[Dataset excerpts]
........
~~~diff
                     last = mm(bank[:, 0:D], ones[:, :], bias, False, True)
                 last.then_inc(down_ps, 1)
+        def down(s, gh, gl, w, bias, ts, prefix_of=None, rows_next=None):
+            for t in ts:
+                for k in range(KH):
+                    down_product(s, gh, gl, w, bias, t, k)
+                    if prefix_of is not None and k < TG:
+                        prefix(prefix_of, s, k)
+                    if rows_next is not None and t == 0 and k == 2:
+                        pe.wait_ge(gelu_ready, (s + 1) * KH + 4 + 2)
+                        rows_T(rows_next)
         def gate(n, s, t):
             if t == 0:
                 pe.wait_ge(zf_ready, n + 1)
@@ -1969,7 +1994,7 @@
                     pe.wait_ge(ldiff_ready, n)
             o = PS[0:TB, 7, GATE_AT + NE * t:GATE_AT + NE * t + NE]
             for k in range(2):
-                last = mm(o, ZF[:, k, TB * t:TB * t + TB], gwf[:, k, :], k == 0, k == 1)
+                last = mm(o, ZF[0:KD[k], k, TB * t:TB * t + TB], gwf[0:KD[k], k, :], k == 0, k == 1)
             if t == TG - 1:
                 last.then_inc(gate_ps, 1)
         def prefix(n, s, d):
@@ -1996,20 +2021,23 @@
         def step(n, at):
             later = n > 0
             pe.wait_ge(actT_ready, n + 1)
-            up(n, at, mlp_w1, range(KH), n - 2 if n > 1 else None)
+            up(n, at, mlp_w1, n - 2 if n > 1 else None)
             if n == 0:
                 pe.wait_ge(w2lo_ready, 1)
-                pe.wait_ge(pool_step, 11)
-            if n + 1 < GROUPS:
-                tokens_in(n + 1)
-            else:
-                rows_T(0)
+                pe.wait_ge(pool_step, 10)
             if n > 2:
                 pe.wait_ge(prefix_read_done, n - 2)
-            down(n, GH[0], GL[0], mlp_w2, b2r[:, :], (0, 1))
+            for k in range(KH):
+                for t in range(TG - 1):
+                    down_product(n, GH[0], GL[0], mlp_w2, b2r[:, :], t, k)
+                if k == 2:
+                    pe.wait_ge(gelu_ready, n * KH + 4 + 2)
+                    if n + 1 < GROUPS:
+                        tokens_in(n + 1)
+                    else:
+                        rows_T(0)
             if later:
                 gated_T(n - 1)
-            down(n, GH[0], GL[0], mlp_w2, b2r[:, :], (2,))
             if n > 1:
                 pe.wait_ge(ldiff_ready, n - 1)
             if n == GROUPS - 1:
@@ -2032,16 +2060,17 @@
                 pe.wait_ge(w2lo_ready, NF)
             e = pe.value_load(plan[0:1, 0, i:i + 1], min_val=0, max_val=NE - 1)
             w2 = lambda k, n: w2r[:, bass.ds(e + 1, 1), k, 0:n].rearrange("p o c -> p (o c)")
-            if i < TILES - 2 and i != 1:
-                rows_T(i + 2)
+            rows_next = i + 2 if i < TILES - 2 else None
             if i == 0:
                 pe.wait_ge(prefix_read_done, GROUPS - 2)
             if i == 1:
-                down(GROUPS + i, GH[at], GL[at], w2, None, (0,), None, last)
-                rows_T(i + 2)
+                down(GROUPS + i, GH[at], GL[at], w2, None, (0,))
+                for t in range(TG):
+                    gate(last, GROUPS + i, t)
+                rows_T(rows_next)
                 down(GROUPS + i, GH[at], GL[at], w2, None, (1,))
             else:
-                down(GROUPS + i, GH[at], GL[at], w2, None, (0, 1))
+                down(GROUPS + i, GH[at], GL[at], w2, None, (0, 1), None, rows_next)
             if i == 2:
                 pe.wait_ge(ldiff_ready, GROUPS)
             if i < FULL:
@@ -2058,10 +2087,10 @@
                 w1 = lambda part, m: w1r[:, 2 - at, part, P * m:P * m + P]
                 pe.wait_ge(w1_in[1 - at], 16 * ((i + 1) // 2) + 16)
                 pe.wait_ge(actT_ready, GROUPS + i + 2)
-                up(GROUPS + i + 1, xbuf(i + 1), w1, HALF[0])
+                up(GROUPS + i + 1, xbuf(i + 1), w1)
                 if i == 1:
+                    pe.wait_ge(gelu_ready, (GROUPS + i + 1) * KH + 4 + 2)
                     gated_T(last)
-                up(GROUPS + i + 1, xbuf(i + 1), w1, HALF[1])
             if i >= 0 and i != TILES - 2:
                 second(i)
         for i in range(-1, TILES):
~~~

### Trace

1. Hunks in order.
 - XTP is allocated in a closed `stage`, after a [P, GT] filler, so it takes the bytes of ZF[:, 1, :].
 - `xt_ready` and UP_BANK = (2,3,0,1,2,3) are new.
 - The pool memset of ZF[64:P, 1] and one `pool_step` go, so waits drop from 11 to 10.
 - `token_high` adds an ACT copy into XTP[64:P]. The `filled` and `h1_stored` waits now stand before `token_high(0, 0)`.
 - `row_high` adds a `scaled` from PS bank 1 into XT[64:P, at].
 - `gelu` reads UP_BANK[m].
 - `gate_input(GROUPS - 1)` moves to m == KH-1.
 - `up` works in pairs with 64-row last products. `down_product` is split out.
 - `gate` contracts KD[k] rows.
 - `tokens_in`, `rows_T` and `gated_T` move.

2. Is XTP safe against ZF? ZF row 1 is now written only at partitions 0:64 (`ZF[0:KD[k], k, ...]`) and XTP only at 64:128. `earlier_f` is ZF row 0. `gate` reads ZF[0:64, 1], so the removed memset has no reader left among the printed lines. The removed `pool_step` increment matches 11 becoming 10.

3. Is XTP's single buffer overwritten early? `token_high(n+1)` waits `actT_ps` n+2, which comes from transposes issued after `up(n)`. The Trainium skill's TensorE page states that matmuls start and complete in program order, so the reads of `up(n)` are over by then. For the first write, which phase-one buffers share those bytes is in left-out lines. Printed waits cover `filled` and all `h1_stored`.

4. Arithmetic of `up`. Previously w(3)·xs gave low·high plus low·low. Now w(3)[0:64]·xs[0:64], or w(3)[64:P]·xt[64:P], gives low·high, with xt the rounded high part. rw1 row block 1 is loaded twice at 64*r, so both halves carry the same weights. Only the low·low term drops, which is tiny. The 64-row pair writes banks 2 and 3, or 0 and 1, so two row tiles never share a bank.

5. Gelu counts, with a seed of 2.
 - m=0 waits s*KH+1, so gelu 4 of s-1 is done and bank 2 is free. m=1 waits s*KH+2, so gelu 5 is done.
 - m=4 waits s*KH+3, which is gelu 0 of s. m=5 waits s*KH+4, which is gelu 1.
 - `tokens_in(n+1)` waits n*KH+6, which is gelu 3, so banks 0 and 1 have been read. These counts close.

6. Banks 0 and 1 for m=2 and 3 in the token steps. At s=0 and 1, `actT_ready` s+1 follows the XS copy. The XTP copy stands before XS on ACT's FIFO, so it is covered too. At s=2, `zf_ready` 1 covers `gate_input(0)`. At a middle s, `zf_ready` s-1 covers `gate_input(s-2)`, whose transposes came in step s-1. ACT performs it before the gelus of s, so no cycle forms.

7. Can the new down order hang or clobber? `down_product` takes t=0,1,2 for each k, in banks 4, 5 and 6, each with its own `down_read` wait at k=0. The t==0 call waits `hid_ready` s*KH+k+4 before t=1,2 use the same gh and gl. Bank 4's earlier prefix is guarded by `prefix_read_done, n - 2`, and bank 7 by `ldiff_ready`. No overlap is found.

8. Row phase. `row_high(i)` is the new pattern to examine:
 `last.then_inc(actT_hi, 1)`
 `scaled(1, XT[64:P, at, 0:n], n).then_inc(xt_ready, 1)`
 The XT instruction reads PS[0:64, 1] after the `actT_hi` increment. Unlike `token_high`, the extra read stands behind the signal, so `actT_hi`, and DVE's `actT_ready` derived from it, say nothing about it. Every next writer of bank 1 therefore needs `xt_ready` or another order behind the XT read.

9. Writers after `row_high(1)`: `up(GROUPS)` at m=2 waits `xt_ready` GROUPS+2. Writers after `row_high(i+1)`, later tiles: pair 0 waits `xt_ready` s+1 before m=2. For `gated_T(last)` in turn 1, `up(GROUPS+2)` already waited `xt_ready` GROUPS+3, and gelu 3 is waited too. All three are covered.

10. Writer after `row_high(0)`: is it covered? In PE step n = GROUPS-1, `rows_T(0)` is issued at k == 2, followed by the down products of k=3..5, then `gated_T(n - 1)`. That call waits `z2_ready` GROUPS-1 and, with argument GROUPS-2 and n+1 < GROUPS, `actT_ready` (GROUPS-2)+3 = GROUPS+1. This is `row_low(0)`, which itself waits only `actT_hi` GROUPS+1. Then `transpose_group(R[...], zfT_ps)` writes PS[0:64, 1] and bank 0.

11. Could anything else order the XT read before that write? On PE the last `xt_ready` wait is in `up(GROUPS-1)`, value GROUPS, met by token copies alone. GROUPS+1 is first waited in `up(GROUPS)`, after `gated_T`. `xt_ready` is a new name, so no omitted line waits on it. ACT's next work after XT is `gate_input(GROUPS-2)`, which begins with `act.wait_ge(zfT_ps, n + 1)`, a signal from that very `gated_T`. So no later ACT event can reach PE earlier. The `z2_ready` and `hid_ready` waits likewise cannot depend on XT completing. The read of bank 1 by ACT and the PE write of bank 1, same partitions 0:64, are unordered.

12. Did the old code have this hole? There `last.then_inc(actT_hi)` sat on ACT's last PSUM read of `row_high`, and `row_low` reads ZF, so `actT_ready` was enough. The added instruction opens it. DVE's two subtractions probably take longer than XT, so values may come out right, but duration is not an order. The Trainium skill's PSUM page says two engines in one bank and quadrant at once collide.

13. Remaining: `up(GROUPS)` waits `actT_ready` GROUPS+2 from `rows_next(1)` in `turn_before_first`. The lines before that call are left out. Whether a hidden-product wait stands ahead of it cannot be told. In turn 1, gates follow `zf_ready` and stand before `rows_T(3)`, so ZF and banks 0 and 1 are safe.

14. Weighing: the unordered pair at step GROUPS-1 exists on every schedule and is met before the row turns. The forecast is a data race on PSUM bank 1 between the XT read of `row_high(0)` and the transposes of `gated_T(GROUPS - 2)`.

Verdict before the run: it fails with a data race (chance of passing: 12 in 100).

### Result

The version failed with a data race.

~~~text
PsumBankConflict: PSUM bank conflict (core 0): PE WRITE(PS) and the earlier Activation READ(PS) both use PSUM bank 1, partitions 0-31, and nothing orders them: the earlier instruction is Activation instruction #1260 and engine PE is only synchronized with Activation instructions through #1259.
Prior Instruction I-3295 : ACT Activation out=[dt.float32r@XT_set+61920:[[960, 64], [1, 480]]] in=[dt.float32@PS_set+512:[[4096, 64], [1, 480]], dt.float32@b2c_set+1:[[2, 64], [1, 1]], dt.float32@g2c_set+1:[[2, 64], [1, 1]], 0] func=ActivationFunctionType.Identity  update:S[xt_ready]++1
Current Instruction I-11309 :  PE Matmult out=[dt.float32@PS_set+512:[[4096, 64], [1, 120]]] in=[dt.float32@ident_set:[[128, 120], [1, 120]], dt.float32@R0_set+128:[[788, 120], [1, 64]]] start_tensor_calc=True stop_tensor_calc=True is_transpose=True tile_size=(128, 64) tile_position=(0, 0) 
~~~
........
**TASK TO CARRY OUT:** Copy, exactly and only, the lines above that begin with the one containing "is split out." and finish with the one containing "2. Is XTP safe".

**COMPLETED TASK:**
 - `up` works in pairs with 64-row last products. `down_product` is split out.
 - `gate` contracts KD[k] rows.
 - `tokens_in`, `rows_T` and `gated_T` move.

2. Is XTP safe against ZF? ZF row 1 is now written only at partitions 0:64 (`ZF[0:KD[k], k, ...]`) and XTP only at 64:128. `earlier_f` is ZF row 0. `gate` reads ZF[0:64, 1], so the removed memset has no reader left among the printed lines. The removed `pool_step` increment matches 11 becoming 10.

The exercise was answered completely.